Concede autonomía, libertad e independencia. Y para muchos, felicidad. Desde el s. XIX fue denunciado por Schopenhauer el gran deseo de felicidad del hombre moderno. Hoy persiste el empeño. Agudizado por el postmodernismo. Por ejemplo, el manido « sueño americano » no gira sobre otra cosa que la ganancia y riqueza como fin existencial. Un proyecto de vida que origina codicia excluyente de objetivos morales más fecundos en el tiempo. Solo centrado en la felicidad del dinero el hastío es inevitable. El placer, como meta vital única, defrauda a las preguntas esenciales del hombre.
Sin embargo, el dinero y su valor ha contribuido a una racionalización de las relaciones económicas: la exactitud, el rigor de las cifras y números dibuja un paisaje sólidamente mudo, sin colores que vibren emociones. No diseña escenarios en donde quepa la grandeza desinteresada como estilo de vida . Racionalidad en vez de emociones, caóticamente humanas y hermosas. No hay nada después del cálculo, sólo cálculo. El hastío es inevitable, otra cosa es que se soporte mejor o peor.
El dinero reduce los valores a cosas, lo que significa que pierden la cualidad de ser innegociables. Los ideales sobre los cuales se pretende cimentar una sociedad están sometidos a la solvencia económica del país que la acoge. Por ello es y ha sido paradójico que países que defienden la igualdad, la justicia, la dignidad de la persona y otros valores que creemos fundamentales se despojen de ellos en defensa de la subsistencia económica. Pero ocurre.
A nivel persona, la paradoja es válida igualmente. El dinero traspasa los umbrales de las virtudes, pervirtiendo el orden de valores que se quiere transmitir, que se quiere justificar ante los otros, por la bondad que implican. Cuando en realidad se pretende poder para obtener dinero, que es tiranía simplemente. Ello cosifica a la virtud porque la mediatiza como medio para alcanzar un fin , siempre económico , siempre egoísta.

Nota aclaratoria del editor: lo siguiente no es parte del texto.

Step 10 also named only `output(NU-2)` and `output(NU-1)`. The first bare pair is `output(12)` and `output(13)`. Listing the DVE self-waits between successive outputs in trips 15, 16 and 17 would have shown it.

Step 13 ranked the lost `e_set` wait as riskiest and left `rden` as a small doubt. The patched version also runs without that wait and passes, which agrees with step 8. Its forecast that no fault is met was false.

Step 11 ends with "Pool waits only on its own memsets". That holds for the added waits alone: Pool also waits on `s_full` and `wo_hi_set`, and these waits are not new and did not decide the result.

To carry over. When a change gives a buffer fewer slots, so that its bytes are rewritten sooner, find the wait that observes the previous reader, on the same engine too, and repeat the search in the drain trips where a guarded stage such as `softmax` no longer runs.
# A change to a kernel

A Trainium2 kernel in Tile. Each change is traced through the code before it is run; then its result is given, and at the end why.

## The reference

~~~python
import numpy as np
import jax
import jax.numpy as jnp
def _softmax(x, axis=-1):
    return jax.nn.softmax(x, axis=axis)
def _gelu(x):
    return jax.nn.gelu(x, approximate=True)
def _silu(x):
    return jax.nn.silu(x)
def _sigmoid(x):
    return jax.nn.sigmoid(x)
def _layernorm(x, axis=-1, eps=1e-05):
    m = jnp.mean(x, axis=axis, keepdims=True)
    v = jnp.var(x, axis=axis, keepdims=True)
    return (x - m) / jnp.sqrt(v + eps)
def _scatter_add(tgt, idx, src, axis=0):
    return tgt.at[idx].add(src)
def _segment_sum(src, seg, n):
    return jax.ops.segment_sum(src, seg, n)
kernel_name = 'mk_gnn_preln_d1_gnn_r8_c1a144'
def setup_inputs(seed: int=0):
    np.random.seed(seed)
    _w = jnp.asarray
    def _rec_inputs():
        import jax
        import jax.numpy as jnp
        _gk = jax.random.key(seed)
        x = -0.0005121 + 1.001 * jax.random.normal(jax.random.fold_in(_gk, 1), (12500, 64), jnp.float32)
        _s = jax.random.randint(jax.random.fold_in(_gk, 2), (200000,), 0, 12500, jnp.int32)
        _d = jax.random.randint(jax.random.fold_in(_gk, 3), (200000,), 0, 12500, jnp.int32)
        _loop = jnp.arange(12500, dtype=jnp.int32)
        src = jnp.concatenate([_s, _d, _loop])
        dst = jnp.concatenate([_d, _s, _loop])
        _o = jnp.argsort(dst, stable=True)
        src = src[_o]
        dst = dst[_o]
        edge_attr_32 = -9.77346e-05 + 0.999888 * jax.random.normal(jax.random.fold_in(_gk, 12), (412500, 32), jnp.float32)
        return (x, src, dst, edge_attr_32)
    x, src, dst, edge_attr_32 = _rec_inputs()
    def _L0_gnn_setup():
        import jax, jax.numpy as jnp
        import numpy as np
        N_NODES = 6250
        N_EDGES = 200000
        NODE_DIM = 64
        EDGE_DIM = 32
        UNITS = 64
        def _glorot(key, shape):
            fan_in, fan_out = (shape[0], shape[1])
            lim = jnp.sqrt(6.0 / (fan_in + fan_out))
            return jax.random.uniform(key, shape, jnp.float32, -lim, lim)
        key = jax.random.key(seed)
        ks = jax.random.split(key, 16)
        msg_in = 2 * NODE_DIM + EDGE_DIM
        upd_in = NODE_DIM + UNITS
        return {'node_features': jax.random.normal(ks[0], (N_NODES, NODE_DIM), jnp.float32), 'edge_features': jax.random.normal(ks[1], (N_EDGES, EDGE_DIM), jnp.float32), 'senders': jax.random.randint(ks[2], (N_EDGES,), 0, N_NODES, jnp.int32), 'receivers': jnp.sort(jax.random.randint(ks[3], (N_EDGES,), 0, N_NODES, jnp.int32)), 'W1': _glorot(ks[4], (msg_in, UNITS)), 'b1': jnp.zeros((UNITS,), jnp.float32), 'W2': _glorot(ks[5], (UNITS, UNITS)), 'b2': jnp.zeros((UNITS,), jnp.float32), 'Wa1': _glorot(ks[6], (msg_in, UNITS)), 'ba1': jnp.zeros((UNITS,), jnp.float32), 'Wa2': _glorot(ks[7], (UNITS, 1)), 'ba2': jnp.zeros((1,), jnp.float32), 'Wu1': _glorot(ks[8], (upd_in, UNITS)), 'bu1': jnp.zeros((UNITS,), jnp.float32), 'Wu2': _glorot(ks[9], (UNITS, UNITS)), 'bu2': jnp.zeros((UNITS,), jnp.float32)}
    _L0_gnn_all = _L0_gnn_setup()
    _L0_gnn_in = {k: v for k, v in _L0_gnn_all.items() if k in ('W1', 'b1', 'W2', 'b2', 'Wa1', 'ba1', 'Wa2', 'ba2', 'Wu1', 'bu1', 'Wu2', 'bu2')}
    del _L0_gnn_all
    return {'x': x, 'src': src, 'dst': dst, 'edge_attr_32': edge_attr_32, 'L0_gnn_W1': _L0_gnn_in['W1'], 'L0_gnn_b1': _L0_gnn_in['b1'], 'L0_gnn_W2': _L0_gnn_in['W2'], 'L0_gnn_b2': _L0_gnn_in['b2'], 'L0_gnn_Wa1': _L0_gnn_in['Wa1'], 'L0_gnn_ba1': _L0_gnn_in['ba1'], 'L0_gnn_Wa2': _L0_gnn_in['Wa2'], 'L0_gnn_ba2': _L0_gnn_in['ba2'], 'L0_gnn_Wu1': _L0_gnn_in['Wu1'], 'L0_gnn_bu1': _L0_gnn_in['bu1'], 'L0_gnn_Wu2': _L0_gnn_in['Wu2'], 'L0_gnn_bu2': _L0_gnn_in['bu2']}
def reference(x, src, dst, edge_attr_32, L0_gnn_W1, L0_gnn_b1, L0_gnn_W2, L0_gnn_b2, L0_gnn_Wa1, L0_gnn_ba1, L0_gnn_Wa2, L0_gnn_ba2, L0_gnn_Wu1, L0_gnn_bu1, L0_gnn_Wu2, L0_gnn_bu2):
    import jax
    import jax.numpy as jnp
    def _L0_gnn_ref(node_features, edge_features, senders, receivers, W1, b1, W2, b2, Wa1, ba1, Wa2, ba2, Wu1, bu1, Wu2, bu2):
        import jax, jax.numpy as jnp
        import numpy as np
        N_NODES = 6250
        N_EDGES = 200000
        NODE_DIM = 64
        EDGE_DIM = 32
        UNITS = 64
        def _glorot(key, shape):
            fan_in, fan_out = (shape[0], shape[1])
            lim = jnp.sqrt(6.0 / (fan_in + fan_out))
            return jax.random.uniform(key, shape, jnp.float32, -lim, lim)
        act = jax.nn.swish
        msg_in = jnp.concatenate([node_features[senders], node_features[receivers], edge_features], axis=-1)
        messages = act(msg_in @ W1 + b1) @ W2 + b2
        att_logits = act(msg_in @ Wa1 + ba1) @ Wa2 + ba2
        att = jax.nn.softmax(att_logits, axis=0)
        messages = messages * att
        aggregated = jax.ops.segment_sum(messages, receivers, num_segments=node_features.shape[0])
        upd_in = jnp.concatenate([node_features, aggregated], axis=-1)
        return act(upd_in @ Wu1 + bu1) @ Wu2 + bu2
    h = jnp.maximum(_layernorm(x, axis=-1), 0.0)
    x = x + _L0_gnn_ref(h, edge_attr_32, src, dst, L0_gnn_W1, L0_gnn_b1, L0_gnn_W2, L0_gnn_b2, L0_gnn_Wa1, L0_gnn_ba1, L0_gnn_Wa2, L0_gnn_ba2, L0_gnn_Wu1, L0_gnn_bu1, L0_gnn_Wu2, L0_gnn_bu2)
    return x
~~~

Esta estrategia es empleada en la política del poder o en la política de las ideologías, de las formas con fondos insondables que guarecen canibalismos de guante blanco. Si todos persiguen lo mismo los medios carecen de relevancia, las ideologías no marcan equidistancias relevantes.
No es algo propio del capitalismo, el comunismo quedó y queda sometido a los mismos condicionantes. Se habló del « fetichismo de la mercancía», doctrina que en la práctica política de los países socialistas no fue capaz de resistir las inercias profundas del espíritu humano a pesar de las alienaciones que se cometieron (Herling-Grudzinski, 2012 y Karski, 2011)).
Simmel, en suma, denuncia en su obra la subordinación de la calidad a la cantidad, la transformación de los valores en mercancías. Pero también la tragedia de la civilización, de la cultura humanista, que asiste impávida a la conversión de personas en bienes y servicios. Y sin embargo, la economía monetaria es precedente y consiguiente de todo avance social y garante de la libertad individual.
Es posible que la cosificación sea solo temporal, circunstancial, pero sin duda cuestionarse la dignidad de la persona siempre es preámbulo idóneo para totalitarismos. Aunque como dijera Röpke, la democracia más pura puede abocar al peor y más intransigente despotismo si no está limitada por otras instituciones y principios que son los que en conjunto constituyen el contenido liberal de una estructura estatal.
En plena expansión del positivismo, han quedado ya relegados esos principios, tildados « ideológicamente », perífrasis que se usa para excluir lo que no puede ser excluido. La crisis de la democracia ha comenzado – comenzó hace tiempo – y se dirige hacia una arbitrariedad de quienes ostentan poderes que luchan denodadamente para evitar injerencias que frustren sus fines, que no son otros que económicos.